Elisabetta è coordinatrice delle guide di Dialogo nel Buio, una mostra-percorso allestita da dicembre 2005 con sede presso l’Istituto dei Ciechi di Milano e la frase «non occorre guardare per vedere lontano» è il suo slogan di riferimento.

Poche parole per trasferire un messaggio importante e positivo, nonché fondamento del Dialogo nel Buio perché, ci spiega Elisabetta, «la vista, il vedere, non è l’unico modo per conoscere la realtà, anzi. Per andare lontano, per andare oltre le apparenze, soprattutto quando si ha a che fare con altre persone, è fondamentale ricorrere ad altri occhi come quelli della mente, del cuore, del corpo, perché solo andando oltre l’apparenza, il primo sguardo, la prima sensazione possiamo davvero cogliere la realtà».

Ma torniamo all’inizio e spieghiamo cos’è Dialogo nel Buio.

Elisabetta, qual è la storia di Dialogo nel Buio?

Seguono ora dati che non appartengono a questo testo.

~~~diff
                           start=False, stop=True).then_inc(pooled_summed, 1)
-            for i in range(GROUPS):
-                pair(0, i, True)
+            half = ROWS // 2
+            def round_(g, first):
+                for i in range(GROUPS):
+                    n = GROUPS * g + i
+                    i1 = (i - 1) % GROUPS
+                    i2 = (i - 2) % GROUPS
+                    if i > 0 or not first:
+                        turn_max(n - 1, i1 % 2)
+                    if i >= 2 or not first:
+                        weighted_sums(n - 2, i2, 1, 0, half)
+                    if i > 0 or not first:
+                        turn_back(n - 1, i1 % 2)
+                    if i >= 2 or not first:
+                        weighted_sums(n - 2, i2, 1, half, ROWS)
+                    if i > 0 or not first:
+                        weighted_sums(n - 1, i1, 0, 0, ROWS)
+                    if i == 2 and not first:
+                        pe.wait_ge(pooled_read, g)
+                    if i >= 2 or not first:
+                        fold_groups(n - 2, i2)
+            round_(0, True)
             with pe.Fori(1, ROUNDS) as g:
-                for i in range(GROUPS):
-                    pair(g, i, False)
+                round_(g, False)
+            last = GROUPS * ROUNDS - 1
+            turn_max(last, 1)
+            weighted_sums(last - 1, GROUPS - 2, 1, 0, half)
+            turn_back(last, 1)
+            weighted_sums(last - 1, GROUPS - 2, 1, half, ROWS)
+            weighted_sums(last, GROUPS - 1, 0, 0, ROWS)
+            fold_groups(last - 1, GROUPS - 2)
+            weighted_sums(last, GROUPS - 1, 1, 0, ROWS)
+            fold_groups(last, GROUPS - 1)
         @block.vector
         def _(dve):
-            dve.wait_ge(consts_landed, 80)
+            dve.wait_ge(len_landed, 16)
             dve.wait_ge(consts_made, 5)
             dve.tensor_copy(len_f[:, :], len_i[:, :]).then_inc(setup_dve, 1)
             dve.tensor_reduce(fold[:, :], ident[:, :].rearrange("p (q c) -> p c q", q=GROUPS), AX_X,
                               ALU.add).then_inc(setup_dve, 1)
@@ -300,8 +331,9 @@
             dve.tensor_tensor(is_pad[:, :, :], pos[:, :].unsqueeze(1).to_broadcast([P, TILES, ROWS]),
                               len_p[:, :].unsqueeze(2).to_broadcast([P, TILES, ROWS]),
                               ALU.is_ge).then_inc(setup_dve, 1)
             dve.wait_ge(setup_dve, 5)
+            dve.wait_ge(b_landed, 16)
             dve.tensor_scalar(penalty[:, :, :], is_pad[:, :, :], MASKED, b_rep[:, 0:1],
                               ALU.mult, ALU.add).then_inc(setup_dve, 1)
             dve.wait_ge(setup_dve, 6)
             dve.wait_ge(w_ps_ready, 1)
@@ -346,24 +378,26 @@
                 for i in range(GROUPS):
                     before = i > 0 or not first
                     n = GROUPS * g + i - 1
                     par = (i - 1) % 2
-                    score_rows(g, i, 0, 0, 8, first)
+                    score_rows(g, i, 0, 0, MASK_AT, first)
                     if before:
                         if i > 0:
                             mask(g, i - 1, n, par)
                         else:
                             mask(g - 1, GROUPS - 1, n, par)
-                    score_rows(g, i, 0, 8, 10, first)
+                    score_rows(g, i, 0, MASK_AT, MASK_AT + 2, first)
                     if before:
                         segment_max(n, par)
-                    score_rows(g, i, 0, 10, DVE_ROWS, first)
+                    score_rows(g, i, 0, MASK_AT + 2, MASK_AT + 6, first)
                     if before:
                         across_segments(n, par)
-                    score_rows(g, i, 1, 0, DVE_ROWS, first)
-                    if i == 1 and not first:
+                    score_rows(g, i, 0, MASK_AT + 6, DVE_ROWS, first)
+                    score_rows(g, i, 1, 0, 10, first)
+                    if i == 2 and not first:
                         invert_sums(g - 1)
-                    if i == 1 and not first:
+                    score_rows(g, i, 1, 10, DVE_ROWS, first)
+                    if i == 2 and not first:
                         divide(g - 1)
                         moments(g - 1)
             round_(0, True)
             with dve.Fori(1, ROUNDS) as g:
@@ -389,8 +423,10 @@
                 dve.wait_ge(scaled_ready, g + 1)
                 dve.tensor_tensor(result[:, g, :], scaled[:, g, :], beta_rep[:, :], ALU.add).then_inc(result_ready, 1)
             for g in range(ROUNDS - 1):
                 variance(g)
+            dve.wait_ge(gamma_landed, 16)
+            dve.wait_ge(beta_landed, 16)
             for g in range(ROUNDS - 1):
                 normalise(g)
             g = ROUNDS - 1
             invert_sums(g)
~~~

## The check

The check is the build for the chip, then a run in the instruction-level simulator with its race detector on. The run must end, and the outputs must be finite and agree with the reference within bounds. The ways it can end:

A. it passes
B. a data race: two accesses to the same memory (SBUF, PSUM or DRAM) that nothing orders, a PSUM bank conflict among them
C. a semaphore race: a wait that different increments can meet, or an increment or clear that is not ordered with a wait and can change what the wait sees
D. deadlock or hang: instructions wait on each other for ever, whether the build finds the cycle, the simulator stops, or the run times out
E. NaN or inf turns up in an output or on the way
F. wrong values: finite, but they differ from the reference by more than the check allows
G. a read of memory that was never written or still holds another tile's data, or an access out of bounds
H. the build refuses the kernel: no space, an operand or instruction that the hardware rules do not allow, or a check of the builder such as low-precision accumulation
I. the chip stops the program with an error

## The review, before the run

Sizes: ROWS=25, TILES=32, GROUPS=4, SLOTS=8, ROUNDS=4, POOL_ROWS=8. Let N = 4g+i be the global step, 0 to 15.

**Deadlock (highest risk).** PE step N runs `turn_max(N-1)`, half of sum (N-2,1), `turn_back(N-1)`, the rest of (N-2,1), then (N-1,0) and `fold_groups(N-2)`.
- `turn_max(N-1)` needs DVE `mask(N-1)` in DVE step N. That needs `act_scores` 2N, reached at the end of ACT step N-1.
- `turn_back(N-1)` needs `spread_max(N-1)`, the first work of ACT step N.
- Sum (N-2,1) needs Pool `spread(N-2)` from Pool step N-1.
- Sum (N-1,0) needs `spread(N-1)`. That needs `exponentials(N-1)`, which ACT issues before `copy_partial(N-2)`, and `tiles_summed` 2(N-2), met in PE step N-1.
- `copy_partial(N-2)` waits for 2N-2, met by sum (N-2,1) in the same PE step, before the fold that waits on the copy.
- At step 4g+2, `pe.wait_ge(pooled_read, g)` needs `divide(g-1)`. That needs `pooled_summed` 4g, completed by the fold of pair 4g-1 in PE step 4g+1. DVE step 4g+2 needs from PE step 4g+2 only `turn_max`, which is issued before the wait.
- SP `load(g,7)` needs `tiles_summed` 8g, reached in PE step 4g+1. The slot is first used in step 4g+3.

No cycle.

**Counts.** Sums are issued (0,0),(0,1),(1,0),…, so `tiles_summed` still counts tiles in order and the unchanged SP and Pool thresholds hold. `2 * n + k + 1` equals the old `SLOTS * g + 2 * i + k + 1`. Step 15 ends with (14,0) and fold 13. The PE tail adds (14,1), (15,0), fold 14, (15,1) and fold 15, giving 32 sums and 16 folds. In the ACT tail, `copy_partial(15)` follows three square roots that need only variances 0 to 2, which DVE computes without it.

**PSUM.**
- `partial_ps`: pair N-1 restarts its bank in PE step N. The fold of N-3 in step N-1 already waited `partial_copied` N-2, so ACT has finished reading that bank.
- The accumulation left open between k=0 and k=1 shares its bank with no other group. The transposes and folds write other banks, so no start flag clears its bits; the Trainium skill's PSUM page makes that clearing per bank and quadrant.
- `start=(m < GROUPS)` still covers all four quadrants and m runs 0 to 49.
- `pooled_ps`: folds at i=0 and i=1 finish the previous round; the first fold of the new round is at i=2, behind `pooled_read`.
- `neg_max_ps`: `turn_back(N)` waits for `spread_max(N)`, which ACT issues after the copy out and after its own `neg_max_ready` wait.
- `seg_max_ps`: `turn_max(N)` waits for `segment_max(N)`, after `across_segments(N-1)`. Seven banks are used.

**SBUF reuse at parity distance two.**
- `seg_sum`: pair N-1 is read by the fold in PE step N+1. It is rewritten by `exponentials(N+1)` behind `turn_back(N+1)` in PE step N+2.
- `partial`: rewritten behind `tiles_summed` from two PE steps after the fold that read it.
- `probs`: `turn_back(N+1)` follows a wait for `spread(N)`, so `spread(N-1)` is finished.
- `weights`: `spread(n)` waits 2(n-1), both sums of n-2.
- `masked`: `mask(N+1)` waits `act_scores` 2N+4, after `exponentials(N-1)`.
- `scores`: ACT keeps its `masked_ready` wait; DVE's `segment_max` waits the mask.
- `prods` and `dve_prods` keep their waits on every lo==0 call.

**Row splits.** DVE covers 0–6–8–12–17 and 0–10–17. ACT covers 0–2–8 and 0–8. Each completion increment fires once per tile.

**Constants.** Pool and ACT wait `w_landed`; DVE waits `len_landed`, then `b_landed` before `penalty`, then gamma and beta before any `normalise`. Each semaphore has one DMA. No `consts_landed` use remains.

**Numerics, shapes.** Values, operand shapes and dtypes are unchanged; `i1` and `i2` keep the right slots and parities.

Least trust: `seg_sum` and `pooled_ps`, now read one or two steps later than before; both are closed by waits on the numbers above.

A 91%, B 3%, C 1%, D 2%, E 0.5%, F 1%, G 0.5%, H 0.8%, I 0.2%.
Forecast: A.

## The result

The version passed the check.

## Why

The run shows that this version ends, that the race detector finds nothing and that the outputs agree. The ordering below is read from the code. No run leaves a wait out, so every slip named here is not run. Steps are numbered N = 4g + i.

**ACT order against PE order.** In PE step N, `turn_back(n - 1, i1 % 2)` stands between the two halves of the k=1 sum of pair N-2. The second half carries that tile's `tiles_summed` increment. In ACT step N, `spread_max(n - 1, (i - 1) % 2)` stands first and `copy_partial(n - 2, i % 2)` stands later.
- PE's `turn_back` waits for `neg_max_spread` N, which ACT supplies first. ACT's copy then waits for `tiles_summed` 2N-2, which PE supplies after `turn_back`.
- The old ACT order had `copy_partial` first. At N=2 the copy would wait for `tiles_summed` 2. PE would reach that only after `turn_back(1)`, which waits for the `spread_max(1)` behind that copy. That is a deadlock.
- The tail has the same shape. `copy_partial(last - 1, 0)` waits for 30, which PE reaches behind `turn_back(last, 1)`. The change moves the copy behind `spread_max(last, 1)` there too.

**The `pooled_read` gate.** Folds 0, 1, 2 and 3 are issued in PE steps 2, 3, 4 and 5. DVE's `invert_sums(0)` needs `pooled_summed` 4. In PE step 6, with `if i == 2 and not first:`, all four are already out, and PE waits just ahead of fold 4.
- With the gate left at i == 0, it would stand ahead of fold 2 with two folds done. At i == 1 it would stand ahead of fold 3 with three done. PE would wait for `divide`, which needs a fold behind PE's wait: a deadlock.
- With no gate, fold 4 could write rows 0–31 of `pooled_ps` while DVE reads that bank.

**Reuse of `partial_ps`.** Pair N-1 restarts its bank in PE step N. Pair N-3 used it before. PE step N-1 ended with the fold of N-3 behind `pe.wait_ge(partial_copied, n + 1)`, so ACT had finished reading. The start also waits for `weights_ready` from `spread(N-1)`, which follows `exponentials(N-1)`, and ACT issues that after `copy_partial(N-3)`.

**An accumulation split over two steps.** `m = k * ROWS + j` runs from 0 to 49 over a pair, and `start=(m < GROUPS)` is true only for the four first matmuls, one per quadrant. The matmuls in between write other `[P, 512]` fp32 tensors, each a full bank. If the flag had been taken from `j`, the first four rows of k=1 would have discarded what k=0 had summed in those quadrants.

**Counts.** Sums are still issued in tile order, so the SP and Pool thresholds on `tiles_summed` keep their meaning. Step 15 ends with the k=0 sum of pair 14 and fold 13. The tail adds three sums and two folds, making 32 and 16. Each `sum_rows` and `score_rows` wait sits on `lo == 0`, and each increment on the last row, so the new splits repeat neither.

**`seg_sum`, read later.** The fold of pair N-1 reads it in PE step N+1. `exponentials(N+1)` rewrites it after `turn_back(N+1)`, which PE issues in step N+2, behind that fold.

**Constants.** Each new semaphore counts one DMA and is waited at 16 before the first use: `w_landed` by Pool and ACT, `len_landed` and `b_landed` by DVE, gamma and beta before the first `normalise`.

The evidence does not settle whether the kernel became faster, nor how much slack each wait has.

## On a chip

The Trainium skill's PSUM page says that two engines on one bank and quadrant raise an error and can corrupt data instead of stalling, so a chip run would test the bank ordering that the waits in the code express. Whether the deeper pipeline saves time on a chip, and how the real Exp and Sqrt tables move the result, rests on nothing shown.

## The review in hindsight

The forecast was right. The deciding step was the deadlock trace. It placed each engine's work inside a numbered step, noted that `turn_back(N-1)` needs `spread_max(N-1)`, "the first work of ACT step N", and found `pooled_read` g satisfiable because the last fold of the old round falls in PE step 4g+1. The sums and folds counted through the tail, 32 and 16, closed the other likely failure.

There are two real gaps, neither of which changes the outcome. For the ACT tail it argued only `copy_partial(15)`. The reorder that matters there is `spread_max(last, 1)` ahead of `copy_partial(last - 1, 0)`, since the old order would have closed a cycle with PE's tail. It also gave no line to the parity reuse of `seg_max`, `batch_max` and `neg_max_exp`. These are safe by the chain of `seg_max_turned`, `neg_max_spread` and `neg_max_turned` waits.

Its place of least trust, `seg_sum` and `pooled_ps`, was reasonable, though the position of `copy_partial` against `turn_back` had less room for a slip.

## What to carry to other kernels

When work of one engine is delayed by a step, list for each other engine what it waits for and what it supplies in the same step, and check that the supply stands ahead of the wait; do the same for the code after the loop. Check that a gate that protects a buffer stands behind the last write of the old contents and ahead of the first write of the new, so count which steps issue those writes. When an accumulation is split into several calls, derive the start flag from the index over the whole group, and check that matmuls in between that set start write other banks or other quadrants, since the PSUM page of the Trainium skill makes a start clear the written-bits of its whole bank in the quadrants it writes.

«Andreas Heinecke, un giornalista tedesco, per motivi professionali aveva avuto l’occasione di collaborare con una persona cieca, non noiosa e poco interessante come immaginava, ma una persona dal carattere brillante, dinamico, intraprendente. Per lui un cambio di prospettiva.
Decise quindi di stimolare questo cambio di percezione sulle persone non vedenti creando una mostra-percorso dove porre la persona vedente al buio impedendole di usare la vista, per dare spazio agli altri sensi e creare di conseguenza un dialogo tra il cieco, nel ruolo di guida, e il vedente, con l’obiettivo di abbattere i pregiudizi.
Nasce così Dialogo nel Buio, che raggiunge definitamente Milano nel 2005 quando viene installato presso l’Istituto dei Ciechi della città».

Cos’è nel concreto questa mostra-percorso?

«Non è altro che un luogo caratterizzato dall’assenza totale di luce dove viene data la possibilità a chi vi partecipa, di vivere un’occasione a confronto con l’oscurità e fare affidamento al tatto, all’udito, al gusto, all’olfatto in situazioni simulate di vita quotidiana.
L’esperienza è per se stessi, per scoprire qualcosa in più sulle proprie capacità, sui propri limiti e per cominciare a vedere in un modo differente».

La missione è educare al buio e creare un dialogo, come potrebbe essere spiegato questo passaggio?

«Il buio induce a una visione interiore, a guardarsi dentro, apre a un dialogo che libera dai pregiudizi: il non vedente diventa guida, quasi mediatore culturale di due mondi apparentemente diversi. Il buio si può superare, non blocca soltanto, ma permette di conoscersi e di conoscere l’altro.
Educare al buio è essere pronti ad accoglierlo come una caratteristica e non solo come uno ostacolo e creare un dialogo è un modo per aiutarsi in questo percorso perché, come mi piace dire, se c’è dialogo non c’è buio».

In tutto questo, grandi protagonisti sono allora le guide per questo dialogo.

Chi sono, qual è la loro formazione?

«Sono persone non vedenti, che per prime hanno imparato a dialogare con il buio e che invece oggi lo raccontano ad altri. Sono persone che seguono una formazione molto articolata a livello teorico e poi soprattutto pratico come orientarsi nel percorso per averne assoluta padronanza per poter poi guidare il gruppo che vi partecipa».